■ **Work to be completed**: Whenever a line of the data below holds the string "more", copy that line.

■ **Data extracted from a collection**:
☆ ☆ ☆

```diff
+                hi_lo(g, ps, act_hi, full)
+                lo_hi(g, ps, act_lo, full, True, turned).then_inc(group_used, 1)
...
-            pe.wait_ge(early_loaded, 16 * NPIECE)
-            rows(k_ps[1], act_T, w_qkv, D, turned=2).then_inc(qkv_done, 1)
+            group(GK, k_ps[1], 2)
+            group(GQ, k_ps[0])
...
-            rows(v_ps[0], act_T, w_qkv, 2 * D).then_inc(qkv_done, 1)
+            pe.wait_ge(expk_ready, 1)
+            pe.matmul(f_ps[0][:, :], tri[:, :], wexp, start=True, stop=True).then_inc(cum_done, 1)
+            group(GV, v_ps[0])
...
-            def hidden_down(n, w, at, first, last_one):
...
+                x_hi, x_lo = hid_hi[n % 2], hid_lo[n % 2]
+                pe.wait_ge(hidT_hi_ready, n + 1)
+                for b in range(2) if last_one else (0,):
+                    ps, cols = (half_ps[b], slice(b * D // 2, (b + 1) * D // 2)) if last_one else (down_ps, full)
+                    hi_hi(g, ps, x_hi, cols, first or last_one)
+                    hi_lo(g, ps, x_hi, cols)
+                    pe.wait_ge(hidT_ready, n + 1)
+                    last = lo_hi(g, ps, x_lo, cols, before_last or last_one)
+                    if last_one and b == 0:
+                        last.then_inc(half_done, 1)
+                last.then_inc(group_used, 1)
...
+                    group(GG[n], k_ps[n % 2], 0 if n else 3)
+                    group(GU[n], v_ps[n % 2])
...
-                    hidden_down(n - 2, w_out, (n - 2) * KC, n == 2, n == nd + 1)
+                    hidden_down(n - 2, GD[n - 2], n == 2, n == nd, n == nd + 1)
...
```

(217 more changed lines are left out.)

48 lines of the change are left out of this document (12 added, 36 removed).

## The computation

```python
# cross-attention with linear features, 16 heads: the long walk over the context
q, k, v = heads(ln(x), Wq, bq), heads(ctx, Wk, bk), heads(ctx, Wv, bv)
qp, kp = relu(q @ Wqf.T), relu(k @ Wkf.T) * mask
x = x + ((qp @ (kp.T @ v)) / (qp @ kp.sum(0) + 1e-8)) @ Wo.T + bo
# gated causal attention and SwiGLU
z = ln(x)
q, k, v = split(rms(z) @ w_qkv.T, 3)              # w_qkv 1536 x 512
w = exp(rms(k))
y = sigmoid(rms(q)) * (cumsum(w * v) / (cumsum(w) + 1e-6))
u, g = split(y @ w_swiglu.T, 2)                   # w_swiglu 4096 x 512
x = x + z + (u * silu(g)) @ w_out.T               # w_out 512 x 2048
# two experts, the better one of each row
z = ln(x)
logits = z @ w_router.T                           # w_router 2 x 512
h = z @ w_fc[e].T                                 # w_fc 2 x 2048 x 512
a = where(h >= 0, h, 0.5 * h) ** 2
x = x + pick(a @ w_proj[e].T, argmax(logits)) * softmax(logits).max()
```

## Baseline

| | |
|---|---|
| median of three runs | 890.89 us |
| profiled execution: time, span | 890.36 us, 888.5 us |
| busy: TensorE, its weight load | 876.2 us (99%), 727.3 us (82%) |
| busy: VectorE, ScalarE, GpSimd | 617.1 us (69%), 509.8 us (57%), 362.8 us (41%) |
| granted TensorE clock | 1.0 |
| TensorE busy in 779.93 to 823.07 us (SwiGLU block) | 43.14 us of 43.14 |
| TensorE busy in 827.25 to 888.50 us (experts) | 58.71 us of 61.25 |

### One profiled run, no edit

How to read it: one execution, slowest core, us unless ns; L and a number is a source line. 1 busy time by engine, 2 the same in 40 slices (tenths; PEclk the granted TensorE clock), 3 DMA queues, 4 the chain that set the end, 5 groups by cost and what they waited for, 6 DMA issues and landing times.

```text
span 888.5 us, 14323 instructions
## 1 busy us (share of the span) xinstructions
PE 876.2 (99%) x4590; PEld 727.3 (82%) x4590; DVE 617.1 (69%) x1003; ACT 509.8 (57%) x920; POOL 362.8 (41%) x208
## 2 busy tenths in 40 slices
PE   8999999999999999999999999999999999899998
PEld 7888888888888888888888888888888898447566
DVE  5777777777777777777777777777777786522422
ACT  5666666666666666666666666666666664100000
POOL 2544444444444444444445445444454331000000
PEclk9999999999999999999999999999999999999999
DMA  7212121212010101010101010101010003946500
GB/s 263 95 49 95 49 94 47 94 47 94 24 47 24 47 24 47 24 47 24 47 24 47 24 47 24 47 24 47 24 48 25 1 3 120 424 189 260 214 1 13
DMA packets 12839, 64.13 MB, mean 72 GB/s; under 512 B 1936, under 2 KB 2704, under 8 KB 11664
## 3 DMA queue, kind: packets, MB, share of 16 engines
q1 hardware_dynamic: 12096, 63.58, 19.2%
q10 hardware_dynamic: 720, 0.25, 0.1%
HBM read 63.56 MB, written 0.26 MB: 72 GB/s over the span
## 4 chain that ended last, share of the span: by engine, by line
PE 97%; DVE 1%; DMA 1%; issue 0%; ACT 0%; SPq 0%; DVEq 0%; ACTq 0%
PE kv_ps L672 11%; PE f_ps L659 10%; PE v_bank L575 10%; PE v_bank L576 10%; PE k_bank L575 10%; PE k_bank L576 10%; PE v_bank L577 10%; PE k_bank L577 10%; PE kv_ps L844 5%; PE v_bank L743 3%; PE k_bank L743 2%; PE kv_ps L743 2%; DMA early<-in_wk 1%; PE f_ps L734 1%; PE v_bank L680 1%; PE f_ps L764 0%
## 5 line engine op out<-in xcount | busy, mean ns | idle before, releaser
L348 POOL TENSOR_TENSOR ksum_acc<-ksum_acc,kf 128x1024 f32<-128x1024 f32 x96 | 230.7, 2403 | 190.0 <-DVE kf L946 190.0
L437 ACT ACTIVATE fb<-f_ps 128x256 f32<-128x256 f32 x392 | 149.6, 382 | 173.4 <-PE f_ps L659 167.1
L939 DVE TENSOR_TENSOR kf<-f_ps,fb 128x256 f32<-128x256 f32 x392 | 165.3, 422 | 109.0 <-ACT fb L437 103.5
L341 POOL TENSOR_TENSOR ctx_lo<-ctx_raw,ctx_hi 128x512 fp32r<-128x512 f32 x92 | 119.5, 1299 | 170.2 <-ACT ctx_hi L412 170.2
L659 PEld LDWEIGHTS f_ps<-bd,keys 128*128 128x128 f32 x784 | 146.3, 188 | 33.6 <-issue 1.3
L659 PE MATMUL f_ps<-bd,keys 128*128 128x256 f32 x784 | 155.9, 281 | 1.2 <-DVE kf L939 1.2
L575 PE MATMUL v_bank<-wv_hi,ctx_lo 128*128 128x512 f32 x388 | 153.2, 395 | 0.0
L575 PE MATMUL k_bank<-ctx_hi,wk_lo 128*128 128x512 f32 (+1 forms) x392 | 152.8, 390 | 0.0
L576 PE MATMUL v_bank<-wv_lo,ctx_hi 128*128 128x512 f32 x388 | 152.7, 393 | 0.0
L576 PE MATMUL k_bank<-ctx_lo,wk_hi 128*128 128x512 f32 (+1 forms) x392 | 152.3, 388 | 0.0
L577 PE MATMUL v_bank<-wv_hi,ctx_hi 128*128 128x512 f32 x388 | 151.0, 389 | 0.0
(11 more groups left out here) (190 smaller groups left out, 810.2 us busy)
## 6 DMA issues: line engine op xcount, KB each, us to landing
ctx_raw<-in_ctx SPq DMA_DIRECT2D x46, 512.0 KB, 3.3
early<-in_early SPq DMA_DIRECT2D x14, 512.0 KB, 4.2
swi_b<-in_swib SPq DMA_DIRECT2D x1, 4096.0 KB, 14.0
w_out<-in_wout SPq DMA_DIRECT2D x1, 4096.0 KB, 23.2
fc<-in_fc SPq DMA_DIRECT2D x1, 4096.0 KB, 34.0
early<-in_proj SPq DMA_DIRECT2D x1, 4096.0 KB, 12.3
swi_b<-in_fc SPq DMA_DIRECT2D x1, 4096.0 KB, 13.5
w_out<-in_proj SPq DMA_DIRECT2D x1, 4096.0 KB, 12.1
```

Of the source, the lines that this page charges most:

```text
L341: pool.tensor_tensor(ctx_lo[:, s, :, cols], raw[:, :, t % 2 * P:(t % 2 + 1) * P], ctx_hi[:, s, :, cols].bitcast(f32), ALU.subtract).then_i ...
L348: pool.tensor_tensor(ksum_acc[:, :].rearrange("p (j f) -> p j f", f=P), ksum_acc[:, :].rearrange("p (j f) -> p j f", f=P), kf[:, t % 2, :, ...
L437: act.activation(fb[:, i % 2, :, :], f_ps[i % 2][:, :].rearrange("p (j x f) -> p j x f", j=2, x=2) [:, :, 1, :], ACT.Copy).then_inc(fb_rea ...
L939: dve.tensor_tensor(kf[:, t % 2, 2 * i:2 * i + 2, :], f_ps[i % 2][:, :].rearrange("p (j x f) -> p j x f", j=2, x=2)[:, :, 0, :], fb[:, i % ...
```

☆ ☆ ☆

■ **Result of the exercise**:
(217 more changed lines are left out.)
(11 more groups left out here) (190 smaller groups left out, 810.2 us busy)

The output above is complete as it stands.